According to new research, three in four (76 percent) organizations report being victims of phishing attacks. The findings indicate a 10 percent decrease from 2015.
The third annual State of Phish report by Wombat Security analyzed data from tens of millions of simulated phishing emails over 12 months, in addition to 500 survey responses from infosec professionals and 2,000 survey responses from end users in the US and UK.
Only 51 percent of respondents stated they felt phishing attacks were increasing overall – a 15 percent decrease from last year’s survey.
The report noted it’s not likely that cybercriminals are diminishing their attacks but rather, an indication that they are “diversifying their tactics now that end users are becoming more savvy.”
“While attacks seem to be slowing, that does not mean that organizations should not continue to be vigilant in training their end users about security threats,” read the report. “The key is continuous training and reinforcement to keep security top of mind every day.”
For those that had fallen victim to such attacks, the majority (38 percent) cited a disruption of employee activity as a result.

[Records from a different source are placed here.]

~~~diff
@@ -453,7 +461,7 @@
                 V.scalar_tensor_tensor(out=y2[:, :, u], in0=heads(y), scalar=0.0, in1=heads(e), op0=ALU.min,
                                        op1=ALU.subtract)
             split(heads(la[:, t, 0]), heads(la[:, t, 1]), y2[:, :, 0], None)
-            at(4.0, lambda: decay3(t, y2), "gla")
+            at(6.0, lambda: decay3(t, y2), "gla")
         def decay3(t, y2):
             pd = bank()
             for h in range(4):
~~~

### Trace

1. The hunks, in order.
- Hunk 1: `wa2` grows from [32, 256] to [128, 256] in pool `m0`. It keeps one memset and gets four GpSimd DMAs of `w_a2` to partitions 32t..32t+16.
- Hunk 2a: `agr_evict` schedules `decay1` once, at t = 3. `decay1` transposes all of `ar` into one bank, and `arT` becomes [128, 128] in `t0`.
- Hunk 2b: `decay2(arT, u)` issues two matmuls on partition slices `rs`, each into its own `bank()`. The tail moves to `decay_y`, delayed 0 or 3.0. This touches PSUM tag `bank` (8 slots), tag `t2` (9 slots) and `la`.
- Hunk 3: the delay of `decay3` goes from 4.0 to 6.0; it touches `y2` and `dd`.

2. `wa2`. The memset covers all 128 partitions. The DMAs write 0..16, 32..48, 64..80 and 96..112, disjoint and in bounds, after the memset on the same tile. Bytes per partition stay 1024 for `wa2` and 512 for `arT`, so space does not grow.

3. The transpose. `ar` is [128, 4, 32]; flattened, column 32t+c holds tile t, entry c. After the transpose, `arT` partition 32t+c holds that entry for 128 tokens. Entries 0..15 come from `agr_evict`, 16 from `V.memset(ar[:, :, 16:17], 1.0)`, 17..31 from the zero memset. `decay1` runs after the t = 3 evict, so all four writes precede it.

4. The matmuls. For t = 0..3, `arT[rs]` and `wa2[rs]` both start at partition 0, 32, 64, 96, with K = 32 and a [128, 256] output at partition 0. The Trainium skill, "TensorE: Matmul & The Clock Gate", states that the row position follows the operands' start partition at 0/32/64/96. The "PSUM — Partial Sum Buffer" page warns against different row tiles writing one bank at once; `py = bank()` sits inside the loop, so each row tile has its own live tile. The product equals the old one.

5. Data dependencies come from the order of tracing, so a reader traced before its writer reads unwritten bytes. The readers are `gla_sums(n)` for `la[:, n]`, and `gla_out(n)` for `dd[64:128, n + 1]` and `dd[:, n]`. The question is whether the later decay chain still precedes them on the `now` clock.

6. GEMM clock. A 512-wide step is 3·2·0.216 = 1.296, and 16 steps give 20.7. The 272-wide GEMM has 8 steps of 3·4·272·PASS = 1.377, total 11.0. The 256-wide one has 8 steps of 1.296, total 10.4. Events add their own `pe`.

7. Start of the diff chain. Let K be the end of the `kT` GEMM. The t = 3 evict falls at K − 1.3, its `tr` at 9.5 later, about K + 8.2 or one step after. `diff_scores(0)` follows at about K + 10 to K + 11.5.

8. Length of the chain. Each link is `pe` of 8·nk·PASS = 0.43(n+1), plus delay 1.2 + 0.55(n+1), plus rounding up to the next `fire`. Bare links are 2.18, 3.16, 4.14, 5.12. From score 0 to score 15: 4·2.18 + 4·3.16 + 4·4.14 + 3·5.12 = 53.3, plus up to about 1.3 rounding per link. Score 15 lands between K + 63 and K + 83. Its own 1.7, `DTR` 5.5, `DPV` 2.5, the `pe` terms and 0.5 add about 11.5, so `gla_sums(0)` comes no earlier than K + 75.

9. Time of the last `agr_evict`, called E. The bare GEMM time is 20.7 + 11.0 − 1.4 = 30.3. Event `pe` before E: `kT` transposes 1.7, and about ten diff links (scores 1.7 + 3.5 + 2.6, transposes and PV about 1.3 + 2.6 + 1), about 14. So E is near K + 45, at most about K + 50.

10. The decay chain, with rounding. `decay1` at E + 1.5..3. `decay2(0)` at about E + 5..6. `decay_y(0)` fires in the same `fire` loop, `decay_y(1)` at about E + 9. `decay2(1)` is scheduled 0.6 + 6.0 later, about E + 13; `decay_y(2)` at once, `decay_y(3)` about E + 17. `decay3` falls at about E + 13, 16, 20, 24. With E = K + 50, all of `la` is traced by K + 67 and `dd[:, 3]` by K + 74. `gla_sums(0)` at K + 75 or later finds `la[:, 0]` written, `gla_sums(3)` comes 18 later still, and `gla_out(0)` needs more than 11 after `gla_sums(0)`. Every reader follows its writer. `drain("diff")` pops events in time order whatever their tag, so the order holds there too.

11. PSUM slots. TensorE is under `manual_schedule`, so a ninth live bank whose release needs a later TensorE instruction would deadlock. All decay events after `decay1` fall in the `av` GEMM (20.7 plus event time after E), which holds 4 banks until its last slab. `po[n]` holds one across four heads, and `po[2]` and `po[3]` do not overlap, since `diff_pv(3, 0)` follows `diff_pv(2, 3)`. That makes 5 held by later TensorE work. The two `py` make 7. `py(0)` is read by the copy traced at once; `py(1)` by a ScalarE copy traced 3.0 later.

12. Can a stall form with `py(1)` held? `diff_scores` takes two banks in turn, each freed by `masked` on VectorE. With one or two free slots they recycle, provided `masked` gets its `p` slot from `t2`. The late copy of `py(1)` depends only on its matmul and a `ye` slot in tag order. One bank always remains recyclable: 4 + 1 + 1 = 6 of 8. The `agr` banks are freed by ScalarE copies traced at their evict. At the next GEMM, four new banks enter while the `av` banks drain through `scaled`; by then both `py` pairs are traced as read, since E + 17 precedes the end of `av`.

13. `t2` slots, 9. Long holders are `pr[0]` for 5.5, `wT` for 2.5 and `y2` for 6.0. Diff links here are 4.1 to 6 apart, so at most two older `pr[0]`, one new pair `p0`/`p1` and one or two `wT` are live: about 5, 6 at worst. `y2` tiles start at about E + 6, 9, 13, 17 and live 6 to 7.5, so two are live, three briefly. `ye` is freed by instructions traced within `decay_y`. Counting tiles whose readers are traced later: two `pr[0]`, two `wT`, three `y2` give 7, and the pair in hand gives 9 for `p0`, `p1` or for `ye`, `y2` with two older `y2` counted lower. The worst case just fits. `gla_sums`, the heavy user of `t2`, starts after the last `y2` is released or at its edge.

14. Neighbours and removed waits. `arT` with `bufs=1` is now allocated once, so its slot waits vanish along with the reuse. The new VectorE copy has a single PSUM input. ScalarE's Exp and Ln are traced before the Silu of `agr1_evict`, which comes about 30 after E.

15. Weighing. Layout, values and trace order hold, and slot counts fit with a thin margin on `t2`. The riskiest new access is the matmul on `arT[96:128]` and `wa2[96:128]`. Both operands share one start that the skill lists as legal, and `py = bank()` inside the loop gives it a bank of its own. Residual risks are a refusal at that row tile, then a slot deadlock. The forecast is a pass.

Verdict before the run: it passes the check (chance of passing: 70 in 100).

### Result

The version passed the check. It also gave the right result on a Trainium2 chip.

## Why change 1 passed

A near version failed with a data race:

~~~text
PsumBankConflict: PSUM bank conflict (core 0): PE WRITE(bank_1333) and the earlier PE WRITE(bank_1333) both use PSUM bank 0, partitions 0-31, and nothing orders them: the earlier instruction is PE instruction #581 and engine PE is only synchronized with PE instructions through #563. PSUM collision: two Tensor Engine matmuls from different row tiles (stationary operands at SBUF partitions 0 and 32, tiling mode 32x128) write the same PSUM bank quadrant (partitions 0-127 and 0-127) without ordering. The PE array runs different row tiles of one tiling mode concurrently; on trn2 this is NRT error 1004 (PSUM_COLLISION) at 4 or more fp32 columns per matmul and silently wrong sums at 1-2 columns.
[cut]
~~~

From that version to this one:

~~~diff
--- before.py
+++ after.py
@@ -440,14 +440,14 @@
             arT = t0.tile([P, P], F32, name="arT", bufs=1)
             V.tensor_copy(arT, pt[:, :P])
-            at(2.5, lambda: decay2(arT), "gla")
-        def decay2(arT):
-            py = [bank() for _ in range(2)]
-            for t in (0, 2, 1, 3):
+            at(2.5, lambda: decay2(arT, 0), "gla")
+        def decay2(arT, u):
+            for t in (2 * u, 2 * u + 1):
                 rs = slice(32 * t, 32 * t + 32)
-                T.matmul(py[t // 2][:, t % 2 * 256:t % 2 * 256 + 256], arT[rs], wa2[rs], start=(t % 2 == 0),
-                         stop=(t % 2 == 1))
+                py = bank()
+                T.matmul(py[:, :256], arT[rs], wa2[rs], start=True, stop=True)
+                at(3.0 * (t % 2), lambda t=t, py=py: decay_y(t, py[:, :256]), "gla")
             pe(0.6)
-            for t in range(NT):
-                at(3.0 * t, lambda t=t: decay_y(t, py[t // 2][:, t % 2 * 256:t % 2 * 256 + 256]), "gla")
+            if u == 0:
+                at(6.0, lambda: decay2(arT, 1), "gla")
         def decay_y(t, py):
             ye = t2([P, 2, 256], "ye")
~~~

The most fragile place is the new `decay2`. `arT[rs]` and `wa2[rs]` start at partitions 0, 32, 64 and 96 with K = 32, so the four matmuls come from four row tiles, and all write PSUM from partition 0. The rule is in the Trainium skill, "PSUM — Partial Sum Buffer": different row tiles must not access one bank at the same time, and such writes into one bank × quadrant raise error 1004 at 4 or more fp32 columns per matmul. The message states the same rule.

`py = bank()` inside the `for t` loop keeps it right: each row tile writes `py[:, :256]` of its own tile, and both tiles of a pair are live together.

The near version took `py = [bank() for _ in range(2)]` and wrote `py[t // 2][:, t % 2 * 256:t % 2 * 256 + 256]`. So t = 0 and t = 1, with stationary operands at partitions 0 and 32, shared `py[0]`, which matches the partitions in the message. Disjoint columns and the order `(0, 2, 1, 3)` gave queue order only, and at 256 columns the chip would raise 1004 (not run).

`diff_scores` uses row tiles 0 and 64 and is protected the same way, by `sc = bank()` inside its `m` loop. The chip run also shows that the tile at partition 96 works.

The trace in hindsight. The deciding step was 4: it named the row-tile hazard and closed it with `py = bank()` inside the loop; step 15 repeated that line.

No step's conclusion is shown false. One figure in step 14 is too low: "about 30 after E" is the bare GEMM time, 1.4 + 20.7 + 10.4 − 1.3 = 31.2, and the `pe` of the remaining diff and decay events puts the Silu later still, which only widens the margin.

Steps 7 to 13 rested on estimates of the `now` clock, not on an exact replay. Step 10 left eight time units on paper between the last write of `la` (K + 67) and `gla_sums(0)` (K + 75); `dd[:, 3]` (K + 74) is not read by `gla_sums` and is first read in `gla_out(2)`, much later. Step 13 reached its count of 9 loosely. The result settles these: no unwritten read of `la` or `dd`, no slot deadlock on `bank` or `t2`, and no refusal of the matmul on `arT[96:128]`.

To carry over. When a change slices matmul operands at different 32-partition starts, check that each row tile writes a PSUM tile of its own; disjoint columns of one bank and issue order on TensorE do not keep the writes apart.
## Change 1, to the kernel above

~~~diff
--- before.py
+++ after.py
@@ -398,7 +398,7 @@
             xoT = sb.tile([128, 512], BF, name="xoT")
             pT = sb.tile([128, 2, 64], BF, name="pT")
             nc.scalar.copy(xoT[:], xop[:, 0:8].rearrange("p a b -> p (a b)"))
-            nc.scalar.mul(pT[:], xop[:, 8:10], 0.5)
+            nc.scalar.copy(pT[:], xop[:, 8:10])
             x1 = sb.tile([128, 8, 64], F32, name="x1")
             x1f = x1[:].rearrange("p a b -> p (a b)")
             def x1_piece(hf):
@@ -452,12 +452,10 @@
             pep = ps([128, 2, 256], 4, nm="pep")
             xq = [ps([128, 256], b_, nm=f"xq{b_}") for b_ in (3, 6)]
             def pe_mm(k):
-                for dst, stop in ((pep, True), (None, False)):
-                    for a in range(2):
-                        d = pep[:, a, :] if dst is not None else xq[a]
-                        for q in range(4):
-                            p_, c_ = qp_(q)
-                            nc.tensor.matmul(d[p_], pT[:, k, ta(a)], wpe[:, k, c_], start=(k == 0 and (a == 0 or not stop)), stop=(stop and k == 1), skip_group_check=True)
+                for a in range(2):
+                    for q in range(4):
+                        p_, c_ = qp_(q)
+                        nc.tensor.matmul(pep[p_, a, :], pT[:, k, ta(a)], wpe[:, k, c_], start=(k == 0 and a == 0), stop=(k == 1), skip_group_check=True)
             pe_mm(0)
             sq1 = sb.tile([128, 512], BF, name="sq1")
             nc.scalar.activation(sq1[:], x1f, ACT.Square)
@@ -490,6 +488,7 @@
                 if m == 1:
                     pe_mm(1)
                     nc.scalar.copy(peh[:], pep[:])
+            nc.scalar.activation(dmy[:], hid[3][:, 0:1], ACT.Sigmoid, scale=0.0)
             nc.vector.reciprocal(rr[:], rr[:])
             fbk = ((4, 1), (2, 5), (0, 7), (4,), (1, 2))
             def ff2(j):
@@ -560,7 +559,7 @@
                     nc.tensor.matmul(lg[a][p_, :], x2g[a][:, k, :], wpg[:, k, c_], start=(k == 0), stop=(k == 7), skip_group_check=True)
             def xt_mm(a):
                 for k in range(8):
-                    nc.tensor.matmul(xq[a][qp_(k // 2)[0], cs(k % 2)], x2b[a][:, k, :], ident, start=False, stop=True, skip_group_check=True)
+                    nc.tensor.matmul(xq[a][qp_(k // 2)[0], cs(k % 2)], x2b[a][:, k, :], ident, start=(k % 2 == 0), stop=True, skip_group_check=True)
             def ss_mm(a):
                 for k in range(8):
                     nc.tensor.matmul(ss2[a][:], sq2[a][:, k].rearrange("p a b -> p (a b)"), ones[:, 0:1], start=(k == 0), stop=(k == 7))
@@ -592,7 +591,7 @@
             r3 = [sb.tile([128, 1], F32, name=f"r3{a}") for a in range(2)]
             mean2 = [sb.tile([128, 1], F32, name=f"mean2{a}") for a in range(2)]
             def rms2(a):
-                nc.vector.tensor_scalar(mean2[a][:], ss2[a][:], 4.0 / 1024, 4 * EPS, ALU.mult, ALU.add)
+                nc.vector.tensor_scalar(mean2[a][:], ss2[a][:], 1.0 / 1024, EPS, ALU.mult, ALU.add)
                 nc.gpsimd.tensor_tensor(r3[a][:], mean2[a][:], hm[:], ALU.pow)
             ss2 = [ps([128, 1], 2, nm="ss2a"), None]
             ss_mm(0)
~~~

A separate report by the Ponemon Institute found lost employee productivity as the largest cost associated with phishing – an estimated $1.8M for a 10,000-person company.
Based on the results from its simulated phishing messages, Wombat Security revealed that end users are more likely to click on emails that they would expect to find in their work email boxes, and less likely to click on something consumer-related.
Among the most popular attack templates were emails requesting a password update with a 24 percent average failure rate; a corporate e-fax (20 percent); a shipping notification (19 percent); an email password change (18 percent); and an email quota alert (18 percent).
Fortunately, the report adds that there has been a significant increase in organizations investing in security training and awareness programs to help educate end users how to identify and avoid phishing attacks.